Die Annahme solcher Lösungen hat auch einen kulturellen Vorteil: Sie zwingt Organisationen, Prozesse zu dokumentieren, zu standardisieren und Veränderungen zu ermöglichen und klare Workflows zu schaffen, um zu reagieren, wenn etwas als verdächtig angesehen wird. Es bietet auch Audits und Compliance-Kontrollen durch die Aufrechterhaltung einer Beratungsgeschichte, wer tat, was, wann und von wo.

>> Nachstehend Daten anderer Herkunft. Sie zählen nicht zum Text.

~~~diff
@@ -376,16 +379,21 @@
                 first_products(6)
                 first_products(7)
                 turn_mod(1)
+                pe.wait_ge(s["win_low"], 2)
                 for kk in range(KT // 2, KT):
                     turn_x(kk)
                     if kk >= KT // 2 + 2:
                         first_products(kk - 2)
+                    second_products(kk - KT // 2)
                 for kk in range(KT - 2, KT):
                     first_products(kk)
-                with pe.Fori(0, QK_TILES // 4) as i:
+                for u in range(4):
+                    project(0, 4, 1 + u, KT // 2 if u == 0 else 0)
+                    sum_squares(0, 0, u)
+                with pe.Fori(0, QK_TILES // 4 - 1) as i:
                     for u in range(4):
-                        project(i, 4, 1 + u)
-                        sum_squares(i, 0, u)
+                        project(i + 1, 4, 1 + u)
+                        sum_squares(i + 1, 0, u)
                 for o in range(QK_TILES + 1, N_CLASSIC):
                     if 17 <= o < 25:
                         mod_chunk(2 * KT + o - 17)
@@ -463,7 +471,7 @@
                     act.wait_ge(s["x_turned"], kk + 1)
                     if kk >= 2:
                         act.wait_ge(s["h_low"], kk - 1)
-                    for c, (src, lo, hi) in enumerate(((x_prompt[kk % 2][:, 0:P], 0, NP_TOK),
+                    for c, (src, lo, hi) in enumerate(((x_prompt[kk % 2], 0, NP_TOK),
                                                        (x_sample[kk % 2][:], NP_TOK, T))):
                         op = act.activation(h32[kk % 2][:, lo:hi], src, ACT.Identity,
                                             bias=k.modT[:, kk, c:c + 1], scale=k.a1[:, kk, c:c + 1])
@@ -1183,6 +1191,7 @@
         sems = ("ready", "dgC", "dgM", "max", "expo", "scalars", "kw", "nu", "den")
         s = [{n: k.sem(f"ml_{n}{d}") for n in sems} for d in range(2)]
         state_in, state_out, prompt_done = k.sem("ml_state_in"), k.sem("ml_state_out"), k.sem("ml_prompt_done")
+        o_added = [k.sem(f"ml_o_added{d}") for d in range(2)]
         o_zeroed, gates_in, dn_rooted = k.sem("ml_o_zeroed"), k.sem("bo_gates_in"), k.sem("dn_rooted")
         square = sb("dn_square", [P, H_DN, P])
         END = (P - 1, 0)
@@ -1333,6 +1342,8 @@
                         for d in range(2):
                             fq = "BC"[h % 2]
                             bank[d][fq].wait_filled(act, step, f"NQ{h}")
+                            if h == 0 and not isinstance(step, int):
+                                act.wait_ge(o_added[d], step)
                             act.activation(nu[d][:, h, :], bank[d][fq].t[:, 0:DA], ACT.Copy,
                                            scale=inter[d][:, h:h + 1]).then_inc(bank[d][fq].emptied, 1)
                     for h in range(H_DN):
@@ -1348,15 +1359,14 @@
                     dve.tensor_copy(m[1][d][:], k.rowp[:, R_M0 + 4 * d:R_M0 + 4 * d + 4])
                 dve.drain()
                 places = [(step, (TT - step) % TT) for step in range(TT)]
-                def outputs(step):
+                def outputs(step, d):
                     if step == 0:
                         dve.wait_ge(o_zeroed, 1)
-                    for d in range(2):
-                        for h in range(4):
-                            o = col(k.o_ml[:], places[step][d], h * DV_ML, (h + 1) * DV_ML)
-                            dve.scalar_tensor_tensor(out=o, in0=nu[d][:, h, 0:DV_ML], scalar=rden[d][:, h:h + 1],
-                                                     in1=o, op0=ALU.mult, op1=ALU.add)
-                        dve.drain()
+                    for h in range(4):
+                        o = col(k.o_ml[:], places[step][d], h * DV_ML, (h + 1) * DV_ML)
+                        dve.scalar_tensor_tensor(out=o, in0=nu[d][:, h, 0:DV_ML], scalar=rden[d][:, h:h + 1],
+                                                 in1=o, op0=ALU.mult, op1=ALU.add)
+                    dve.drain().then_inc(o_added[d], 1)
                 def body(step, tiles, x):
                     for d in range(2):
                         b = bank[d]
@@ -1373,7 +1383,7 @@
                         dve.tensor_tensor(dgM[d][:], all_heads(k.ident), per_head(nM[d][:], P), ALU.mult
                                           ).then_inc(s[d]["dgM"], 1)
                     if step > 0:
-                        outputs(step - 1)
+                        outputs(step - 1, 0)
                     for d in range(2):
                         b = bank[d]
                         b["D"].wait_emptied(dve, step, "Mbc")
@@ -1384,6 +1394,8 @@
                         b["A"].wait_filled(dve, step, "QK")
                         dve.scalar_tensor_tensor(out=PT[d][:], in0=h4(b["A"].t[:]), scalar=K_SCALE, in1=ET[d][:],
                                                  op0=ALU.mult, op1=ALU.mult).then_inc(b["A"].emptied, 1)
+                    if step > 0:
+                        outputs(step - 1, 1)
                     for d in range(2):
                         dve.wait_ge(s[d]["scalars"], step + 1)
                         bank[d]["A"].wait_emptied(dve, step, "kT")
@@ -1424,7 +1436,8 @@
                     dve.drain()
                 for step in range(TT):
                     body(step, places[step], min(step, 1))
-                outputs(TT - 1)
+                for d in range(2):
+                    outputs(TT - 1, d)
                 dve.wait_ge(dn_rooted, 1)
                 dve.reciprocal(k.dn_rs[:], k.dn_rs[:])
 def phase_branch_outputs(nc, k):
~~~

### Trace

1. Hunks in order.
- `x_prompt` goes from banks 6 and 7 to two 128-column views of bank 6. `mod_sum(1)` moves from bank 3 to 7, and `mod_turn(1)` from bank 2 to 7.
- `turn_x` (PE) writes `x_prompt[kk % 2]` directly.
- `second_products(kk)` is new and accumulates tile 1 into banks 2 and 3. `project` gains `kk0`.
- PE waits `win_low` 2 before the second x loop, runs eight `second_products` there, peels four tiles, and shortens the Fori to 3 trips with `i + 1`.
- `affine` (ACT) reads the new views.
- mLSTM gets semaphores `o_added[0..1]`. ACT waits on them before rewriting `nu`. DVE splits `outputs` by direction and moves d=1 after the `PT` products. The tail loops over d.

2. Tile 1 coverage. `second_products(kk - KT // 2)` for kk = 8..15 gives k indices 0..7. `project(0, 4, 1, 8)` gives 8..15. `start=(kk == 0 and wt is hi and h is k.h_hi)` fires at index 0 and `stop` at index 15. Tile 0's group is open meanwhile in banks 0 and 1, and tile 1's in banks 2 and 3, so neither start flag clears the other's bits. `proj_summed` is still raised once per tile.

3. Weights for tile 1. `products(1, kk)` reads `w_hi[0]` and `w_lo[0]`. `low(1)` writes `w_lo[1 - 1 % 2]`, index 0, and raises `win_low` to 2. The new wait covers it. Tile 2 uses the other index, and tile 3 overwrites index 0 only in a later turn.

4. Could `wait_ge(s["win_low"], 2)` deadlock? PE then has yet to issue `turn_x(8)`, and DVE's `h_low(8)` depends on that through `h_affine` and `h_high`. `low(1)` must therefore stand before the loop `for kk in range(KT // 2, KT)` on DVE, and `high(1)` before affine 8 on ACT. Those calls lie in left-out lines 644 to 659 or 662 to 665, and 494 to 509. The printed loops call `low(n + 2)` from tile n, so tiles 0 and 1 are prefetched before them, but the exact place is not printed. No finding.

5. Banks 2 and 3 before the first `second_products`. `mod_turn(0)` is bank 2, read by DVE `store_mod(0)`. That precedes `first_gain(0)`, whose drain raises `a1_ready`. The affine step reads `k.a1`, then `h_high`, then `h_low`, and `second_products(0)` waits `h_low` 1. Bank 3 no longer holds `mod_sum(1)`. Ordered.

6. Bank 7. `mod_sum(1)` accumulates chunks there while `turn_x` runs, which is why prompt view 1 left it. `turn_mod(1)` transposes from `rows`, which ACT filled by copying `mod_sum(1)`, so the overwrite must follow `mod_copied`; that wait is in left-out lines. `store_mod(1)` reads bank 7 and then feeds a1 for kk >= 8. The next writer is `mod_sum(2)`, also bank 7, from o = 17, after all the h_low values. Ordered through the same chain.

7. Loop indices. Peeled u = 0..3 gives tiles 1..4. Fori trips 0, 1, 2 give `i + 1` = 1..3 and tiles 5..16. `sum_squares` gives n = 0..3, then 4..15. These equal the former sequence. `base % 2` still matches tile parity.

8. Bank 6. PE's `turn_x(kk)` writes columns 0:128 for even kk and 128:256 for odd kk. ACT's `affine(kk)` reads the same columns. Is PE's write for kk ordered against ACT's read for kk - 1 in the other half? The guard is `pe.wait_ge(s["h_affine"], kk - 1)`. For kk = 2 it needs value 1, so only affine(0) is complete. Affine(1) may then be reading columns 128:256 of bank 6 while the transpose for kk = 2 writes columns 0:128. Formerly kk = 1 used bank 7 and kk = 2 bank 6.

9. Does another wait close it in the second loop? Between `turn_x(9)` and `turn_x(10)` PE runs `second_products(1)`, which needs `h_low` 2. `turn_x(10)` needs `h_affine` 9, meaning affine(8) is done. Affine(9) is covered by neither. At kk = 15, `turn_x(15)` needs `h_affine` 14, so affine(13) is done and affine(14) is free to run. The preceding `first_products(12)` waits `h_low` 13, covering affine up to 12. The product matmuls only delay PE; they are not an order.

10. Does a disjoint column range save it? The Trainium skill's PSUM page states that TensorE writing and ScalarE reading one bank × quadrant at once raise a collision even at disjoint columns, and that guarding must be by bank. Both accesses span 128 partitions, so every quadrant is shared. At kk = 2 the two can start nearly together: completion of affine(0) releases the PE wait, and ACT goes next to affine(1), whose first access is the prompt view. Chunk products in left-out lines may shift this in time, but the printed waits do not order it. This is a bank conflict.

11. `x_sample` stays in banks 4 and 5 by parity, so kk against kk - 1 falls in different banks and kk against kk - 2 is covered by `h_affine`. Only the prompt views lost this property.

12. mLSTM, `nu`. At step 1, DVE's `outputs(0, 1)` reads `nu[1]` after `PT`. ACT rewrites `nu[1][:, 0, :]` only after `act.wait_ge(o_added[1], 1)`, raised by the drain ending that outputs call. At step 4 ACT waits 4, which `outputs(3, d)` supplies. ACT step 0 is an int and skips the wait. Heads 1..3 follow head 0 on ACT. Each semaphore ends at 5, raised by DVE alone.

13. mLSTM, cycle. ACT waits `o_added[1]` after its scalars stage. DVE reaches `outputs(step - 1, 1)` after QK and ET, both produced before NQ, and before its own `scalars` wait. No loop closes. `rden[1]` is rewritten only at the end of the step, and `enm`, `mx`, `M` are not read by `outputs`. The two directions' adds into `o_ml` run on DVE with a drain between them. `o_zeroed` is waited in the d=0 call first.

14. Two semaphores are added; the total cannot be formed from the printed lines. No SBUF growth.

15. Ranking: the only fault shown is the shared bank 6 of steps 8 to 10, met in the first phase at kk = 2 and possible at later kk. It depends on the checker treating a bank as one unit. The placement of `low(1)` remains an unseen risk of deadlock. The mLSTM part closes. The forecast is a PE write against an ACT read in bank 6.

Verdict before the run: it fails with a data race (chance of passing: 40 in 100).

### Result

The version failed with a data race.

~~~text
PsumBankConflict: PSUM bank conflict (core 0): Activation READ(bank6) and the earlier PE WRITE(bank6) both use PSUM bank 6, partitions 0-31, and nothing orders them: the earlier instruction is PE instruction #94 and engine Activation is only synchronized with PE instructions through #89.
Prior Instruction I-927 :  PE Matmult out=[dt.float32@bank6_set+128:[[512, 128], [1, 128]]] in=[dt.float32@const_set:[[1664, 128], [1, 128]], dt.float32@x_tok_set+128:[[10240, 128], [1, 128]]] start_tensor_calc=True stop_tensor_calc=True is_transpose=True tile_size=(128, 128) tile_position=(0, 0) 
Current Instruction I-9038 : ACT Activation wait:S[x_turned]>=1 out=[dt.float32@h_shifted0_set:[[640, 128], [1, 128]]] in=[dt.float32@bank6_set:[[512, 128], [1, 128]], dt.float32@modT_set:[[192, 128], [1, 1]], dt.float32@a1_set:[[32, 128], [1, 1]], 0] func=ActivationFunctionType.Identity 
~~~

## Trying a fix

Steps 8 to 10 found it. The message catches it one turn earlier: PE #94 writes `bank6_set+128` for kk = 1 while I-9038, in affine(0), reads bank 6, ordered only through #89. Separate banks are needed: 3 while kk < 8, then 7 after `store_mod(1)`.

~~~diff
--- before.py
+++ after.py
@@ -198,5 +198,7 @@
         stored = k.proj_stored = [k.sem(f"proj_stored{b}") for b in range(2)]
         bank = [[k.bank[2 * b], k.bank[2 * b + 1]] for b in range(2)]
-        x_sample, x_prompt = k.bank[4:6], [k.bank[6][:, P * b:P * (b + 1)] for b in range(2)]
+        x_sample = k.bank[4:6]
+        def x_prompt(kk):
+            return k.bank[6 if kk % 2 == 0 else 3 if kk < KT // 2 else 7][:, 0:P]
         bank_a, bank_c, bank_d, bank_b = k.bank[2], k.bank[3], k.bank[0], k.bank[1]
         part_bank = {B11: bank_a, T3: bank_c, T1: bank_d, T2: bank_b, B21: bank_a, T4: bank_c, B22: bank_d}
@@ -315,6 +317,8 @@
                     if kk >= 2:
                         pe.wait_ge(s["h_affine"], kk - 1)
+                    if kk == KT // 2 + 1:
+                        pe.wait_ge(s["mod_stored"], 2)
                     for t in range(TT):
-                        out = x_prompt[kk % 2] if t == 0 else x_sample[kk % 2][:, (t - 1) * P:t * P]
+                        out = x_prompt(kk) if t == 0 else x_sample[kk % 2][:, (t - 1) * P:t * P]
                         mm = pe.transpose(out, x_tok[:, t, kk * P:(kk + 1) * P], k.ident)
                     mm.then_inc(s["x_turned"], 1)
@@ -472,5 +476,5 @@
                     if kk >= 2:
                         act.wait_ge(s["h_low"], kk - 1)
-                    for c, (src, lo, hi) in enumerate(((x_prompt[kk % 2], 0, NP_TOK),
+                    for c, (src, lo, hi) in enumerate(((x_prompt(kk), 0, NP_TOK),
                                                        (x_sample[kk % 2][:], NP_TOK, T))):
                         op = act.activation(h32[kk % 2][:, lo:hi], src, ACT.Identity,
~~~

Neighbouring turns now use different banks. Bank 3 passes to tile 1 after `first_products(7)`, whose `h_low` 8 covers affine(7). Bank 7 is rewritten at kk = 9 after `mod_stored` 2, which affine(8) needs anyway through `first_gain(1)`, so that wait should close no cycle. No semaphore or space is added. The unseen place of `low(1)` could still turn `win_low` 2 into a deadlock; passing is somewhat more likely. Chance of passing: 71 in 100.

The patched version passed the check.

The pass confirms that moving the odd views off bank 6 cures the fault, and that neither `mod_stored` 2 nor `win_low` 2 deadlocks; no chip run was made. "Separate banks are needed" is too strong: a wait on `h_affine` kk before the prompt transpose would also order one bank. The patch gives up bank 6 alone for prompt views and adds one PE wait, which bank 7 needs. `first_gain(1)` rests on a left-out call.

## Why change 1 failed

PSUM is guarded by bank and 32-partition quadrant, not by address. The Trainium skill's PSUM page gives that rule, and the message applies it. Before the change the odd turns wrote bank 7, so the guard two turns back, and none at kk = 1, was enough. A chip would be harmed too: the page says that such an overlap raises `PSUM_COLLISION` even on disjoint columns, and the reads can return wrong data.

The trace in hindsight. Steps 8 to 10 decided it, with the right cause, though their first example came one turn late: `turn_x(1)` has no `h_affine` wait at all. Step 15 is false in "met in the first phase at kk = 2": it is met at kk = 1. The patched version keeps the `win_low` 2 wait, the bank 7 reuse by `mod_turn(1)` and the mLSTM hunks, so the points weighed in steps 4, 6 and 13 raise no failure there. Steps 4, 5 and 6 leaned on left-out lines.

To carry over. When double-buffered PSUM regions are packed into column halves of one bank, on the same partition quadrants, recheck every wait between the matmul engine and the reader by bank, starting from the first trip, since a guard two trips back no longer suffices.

Wenn Sie die Artikulation einer Identitäts-zentrierten Verteidigung vertiefen wollen, gibt es nützliche Ressourcen, die von der Industrie entwickelt werden, die helfen können, die Straßenkarte zu entwerfen: die Führer auf Multi-Faktor-Authentifizierung CISA, Artikel und Sicherheitstipps über Identität im Blog Microsoft Security, und TTPCs Analyse auf MITRE ATT & CK.
Wenn Sie auf der Suche nach einer praktischen Option sind, um Identitäts- und Event-Audit auf einer einzigen Plattform zu sammeln, gibt es Lieferanten, die benutzerdefinierte Demos und Touren anbieten, um zu zeigen, wie diese Konzepte in den täglichen Betrieb übersetzt werden. Der Schlüssel besteht darin, zu stoppen, zu reagieren und zu sehen, zu korrelieren und zu reagieren, bevor der Angreifer sein Ziel beendet.. Wenn Sie an einem Beispiel einer Plattform interessiert sind, die diese Fähigkeiten integriert, können Sie Tenfold konsultieren und eine benutzerdefinierte Demonstration auffordern 10fold.software.